I drive an '00 Excursion with 7.3L PSD, with Goodyear Wrangler radials in a 37x12.50x16.5 size (military surplus takeoffs from the military Hummer).

In general, I have no problem locking all 4 tires with the stock Excursion brakes on asphalt.
I am glad yours work that well. I am surprised that the ABS doesn't kick in though. When I lock mine up on dirt roads or ice the ABS kicks in quickly.

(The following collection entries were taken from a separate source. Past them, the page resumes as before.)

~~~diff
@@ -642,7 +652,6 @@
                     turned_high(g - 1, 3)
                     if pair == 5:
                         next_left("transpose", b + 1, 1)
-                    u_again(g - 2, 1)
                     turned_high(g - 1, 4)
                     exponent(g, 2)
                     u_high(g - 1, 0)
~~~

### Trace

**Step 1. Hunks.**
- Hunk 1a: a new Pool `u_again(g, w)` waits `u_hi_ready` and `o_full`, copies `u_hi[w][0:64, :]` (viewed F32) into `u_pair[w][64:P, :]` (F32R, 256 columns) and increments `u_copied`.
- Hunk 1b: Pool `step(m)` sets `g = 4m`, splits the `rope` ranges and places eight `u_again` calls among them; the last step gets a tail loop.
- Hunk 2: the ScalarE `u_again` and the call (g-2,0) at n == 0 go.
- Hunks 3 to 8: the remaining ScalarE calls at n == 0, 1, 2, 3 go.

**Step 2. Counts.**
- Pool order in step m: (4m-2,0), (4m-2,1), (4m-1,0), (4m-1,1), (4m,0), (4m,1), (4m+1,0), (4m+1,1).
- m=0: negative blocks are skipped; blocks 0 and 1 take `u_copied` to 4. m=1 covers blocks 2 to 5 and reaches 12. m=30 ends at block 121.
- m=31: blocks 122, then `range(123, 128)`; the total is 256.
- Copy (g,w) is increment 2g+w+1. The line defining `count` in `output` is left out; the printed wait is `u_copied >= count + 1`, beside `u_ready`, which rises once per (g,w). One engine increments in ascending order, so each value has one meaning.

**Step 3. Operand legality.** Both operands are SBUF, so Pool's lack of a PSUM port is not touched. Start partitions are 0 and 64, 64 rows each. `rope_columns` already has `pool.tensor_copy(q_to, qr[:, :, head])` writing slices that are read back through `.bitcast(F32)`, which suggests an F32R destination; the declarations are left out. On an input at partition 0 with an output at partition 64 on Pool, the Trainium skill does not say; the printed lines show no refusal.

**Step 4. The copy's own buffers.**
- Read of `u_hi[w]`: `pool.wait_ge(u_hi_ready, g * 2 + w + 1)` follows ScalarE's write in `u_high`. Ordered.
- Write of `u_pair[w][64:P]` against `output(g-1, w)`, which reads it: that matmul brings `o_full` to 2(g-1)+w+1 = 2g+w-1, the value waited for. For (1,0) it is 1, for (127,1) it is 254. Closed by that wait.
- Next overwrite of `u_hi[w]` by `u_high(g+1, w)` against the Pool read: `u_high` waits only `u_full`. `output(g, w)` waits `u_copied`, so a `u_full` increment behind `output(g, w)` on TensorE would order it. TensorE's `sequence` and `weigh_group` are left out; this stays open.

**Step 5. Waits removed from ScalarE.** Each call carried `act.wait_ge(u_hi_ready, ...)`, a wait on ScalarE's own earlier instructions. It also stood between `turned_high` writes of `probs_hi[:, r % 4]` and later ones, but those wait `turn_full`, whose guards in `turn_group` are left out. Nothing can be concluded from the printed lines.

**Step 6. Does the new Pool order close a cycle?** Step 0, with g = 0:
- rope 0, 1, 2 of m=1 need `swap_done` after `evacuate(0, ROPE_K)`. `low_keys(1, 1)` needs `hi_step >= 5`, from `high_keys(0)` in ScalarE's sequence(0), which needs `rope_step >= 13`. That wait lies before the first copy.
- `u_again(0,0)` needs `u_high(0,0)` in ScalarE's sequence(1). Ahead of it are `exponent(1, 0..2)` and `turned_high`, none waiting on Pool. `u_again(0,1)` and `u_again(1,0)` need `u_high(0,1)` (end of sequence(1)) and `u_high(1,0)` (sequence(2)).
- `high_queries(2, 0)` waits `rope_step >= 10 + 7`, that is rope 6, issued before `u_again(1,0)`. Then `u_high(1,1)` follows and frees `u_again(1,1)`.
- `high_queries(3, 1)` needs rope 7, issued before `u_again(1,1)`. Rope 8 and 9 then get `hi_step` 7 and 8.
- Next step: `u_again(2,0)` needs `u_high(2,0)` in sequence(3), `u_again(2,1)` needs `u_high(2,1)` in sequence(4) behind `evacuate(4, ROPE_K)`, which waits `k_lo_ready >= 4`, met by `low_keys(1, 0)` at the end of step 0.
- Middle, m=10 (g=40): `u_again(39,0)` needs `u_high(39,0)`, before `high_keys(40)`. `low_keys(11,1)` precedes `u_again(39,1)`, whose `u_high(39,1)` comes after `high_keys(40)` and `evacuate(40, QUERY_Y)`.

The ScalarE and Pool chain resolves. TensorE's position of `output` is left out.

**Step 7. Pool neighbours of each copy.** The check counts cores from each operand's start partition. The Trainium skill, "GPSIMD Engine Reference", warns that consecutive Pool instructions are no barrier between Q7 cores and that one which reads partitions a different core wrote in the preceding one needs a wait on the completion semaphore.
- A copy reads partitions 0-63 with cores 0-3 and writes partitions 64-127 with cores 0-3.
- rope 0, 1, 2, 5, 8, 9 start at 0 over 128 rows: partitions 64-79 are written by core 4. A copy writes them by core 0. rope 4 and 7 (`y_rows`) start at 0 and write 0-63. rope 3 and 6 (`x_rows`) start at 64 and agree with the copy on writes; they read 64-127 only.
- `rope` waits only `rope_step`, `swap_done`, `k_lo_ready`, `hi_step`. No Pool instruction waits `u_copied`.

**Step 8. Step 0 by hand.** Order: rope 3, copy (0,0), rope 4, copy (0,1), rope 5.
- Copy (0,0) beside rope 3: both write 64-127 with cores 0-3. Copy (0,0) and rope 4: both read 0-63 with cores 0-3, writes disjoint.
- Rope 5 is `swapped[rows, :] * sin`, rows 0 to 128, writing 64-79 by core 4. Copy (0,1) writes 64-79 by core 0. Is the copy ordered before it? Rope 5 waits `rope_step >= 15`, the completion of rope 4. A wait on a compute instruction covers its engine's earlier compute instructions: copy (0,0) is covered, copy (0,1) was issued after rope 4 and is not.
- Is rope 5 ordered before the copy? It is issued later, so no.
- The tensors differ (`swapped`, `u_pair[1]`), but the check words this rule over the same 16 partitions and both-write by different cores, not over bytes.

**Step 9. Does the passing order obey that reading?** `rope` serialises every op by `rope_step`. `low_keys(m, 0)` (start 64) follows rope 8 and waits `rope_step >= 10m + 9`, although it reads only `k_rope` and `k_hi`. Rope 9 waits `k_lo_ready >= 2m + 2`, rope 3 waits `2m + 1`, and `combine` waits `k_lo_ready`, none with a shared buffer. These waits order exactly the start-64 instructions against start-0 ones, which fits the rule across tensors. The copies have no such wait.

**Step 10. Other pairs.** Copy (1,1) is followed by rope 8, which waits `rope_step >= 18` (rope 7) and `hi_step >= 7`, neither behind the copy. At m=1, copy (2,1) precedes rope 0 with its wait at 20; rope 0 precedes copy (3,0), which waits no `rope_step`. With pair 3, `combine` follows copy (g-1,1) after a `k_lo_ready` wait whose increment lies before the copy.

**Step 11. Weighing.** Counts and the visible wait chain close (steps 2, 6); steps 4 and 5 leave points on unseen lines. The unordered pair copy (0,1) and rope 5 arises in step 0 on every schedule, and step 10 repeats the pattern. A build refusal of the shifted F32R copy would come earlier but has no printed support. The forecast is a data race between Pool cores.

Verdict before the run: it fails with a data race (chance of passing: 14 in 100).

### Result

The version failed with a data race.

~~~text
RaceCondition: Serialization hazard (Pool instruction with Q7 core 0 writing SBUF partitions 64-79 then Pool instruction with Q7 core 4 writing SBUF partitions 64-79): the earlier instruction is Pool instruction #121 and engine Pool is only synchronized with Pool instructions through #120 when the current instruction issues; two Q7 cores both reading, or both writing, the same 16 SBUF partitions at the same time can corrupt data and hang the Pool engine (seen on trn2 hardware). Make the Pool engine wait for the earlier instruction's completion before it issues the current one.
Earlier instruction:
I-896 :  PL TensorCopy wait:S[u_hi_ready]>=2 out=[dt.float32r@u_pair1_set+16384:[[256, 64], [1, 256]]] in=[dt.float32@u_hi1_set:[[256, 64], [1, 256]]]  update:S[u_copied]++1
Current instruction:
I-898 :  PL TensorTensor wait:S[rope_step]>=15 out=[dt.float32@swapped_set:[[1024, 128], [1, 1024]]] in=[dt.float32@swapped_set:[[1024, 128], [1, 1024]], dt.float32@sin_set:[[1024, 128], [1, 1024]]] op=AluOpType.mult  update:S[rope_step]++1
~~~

I am using an A/T tire with a lot of rubber on the ground because I drive in sand dunes where flotation is king. As I said, you couldn't lock mine up with a hydraulic cylinder on the pedal. When I first put them on and couldn't stop for crap I did the following:
Replaced the master cylinder (pre-bled it on the bench first)
adjusted the master cylinder rod as far as possible
installed speed bleeders at all four corners and bled the system.
replaced the pads with EBC green stuff pads
cleaned and lubed the pins.

Made a little difference but still no locky. So I swallowed my pride and took it to a medium duty Ford truck center. They charged me an hour of time and the mechanic went over the system and did a test drive. He concluded that the brakes worked as good as any Super Duty he had driven. He did comment that my slip yoke needed greasing

But the fact remains it sucks. I had a blow out take the electric brakes out on my toy hauler on the downside of the I8 pass out of San Diego. Luckily traffic was light and I was able to get to an off ramp safely but there is no way I could have stopped in a reasonable distance if something would have required it.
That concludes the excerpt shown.